The Pentium N3700 is BGA1170, and is not socketed. There is absolutely no chance this is going to work in LGA1150, even if you got an interposer. The N3700 is a Braswell chip, completely different from Haswell or Broadwell.

 

On the case of your friends PC... The N3700 CPU is soldered to the motherboard, and isn't able to be changed without specialised tools.

 

I would recommend a fresh install of the OS and an inspection of the temperatures.

 

If they happen to be Linux - Braswell has a sleep state bug that will cause random crashes at idle. There are fixes for this if you search online.

The other issue is that if the motherboard is from 2013, it's impossible that it's an N3700 as Intel's product page shows it being launched in 2015, and of course it's a different socket type as well.

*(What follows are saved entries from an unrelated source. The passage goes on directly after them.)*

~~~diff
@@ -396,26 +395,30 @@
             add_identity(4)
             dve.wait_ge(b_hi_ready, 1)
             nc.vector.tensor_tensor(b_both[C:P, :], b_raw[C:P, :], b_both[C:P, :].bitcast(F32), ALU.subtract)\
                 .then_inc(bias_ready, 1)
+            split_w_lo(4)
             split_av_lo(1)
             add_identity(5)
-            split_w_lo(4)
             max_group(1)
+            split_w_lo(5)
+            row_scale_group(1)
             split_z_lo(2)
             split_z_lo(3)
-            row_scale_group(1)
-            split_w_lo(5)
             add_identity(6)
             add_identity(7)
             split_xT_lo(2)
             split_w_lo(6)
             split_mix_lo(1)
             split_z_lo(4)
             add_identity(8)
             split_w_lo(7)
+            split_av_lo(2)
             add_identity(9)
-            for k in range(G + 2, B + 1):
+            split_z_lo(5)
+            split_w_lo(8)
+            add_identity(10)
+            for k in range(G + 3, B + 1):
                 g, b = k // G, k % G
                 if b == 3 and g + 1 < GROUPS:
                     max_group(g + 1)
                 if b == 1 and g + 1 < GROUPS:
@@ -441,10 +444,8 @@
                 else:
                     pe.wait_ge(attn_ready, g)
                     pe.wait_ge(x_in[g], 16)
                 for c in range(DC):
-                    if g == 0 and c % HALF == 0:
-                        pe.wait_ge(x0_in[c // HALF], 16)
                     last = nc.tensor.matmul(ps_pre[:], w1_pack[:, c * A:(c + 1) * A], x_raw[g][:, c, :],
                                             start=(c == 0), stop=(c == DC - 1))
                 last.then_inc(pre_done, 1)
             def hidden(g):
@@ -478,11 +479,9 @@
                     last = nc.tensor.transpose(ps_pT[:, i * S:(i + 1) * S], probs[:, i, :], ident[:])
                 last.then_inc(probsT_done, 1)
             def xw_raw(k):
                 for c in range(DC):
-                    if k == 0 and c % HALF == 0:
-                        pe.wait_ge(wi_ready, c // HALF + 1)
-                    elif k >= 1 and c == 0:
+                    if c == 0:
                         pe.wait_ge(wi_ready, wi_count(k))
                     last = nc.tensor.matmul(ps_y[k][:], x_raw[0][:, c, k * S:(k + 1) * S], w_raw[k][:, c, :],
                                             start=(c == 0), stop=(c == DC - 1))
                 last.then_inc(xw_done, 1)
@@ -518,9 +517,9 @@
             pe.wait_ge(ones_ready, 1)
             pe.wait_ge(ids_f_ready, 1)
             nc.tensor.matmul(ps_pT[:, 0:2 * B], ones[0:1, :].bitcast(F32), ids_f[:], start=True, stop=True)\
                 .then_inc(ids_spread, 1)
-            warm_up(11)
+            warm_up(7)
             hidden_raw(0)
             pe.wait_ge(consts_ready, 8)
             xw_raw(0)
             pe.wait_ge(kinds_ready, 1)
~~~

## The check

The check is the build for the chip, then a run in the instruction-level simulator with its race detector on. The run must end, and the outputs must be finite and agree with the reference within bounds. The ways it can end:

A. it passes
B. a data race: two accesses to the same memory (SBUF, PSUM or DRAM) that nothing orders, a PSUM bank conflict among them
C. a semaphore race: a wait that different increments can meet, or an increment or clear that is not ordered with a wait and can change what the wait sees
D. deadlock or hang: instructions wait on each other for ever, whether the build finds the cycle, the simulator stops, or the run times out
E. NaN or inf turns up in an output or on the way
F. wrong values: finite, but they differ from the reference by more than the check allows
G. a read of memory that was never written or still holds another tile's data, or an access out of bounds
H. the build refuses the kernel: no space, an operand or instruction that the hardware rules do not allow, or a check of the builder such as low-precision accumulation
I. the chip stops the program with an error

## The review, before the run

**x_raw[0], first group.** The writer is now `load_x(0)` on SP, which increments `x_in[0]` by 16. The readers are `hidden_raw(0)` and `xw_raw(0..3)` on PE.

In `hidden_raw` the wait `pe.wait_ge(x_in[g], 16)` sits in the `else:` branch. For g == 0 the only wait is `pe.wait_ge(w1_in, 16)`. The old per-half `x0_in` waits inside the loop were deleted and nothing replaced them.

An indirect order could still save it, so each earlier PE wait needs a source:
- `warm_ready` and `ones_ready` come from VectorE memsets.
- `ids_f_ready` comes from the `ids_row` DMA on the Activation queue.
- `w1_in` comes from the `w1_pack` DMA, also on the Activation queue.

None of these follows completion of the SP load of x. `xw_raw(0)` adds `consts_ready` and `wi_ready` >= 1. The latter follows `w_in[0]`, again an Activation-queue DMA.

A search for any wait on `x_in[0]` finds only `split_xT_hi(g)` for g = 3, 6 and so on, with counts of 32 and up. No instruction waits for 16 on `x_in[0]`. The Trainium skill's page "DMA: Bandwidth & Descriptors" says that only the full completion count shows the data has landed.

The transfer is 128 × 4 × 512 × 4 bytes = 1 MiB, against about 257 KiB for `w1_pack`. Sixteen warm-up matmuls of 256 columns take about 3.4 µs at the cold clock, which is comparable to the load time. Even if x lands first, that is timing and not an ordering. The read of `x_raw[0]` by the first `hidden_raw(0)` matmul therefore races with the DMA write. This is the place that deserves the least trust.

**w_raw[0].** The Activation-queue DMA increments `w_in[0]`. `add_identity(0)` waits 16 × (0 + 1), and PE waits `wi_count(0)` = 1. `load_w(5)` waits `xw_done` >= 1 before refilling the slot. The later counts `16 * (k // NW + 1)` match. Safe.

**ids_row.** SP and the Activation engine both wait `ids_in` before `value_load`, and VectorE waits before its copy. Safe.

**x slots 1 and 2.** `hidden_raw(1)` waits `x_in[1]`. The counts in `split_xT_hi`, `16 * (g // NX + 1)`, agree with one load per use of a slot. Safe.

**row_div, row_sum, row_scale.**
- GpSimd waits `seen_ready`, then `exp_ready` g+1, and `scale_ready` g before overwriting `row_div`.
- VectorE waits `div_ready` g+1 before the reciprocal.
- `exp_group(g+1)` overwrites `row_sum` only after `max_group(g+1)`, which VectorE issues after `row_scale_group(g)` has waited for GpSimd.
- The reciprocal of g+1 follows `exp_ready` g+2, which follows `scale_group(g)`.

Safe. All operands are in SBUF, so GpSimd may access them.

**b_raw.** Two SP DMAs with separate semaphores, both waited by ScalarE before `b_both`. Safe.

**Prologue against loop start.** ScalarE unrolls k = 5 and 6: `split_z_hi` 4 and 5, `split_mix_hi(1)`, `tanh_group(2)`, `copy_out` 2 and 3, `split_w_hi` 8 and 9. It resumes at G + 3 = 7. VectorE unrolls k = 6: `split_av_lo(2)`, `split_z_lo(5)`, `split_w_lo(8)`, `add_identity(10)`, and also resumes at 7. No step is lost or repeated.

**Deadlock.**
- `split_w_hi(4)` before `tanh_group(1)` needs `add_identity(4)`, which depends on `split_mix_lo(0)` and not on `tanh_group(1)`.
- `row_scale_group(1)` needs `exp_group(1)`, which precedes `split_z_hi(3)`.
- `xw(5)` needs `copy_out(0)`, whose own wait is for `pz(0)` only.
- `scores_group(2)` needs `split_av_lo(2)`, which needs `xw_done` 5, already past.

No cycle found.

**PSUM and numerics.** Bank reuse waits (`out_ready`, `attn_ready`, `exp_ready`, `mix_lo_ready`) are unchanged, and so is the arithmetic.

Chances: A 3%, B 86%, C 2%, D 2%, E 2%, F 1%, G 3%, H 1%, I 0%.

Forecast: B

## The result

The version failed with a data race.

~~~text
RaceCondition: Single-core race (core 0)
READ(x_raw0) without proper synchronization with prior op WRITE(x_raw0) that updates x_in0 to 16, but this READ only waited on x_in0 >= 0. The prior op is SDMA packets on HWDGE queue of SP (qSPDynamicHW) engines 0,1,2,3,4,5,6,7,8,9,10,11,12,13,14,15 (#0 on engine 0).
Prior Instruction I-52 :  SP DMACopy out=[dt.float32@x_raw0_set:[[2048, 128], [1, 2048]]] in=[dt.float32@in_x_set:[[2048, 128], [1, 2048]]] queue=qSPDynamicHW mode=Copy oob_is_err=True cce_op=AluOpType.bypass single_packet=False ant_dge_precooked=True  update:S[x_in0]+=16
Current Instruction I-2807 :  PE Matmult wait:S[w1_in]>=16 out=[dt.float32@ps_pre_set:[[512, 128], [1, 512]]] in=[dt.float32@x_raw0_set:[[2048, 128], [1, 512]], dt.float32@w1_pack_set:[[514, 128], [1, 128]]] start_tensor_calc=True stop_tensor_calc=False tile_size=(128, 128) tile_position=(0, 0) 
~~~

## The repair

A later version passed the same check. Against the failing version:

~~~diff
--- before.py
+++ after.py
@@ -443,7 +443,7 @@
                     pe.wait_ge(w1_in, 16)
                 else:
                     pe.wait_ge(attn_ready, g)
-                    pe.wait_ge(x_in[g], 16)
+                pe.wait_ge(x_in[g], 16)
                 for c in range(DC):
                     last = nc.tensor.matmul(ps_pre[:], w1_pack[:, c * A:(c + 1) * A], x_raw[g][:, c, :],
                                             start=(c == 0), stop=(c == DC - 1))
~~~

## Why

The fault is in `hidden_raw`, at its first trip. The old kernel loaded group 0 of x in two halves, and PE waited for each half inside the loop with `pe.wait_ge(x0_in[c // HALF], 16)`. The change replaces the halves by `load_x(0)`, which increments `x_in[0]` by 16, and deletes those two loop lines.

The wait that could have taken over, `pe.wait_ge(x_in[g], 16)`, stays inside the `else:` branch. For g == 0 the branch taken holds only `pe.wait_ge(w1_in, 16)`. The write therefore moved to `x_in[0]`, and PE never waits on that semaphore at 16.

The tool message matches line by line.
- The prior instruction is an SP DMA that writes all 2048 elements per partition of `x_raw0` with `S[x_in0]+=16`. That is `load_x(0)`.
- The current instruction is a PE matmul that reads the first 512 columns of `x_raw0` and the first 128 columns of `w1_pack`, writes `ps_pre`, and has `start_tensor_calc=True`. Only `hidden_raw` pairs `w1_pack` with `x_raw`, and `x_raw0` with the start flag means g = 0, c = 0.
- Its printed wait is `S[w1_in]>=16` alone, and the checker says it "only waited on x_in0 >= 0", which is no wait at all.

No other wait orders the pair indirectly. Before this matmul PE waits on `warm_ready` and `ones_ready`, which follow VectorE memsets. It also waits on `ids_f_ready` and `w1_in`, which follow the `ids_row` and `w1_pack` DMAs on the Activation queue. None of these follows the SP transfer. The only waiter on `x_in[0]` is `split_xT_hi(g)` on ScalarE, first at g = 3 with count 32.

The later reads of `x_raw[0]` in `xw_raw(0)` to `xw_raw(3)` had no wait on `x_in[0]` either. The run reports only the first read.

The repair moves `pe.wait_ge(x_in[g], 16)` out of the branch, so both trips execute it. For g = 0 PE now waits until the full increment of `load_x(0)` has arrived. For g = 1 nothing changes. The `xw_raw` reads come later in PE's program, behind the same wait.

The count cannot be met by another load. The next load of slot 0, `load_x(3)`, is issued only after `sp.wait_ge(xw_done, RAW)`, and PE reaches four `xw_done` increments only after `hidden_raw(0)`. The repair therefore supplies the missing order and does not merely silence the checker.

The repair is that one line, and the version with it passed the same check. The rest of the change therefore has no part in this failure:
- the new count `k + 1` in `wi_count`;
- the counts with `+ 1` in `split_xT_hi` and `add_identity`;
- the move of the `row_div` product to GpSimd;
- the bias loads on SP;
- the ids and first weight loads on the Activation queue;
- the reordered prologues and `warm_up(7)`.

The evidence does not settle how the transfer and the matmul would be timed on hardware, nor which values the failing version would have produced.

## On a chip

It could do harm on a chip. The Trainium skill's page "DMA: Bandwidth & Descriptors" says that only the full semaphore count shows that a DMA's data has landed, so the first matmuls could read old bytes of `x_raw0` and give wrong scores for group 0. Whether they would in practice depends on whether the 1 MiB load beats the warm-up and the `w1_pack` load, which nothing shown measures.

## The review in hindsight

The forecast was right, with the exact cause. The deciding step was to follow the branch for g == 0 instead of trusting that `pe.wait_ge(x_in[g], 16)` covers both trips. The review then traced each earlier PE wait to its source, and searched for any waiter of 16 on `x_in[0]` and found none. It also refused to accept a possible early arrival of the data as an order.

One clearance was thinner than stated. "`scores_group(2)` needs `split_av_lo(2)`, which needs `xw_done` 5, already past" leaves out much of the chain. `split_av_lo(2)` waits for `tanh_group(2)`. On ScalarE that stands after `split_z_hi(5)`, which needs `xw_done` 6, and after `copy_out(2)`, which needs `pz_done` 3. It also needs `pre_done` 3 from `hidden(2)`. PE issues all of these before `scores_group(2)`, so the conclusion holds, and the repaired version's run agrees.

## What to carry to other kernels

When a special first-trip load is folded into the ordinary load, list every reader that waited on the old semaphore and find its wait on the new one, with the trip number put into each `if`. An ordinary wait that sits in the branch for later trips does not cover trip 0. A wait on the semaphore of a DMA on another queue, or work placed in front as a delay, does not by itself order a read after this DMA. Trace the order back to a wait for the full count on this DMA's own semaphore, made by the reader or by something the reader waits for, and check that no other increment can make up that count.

https://www.intel.com/content/www/us/en/products/sku/87261/intel-pentium-processor-n3700-2m-cache-up-to-2-40-ghz/specifications.html

 

Another issue is there seems to be conflicting information on what this motherboard actually is. I've seen LGA1150 and LGA1155 as the socket types. If it's from 2013, then it's probably LGA1150. It's possible there are different versions of these motherboards that Dell has released.

"It pays to keep an open mind, but not so open your brain falls out." - Carl Sagan.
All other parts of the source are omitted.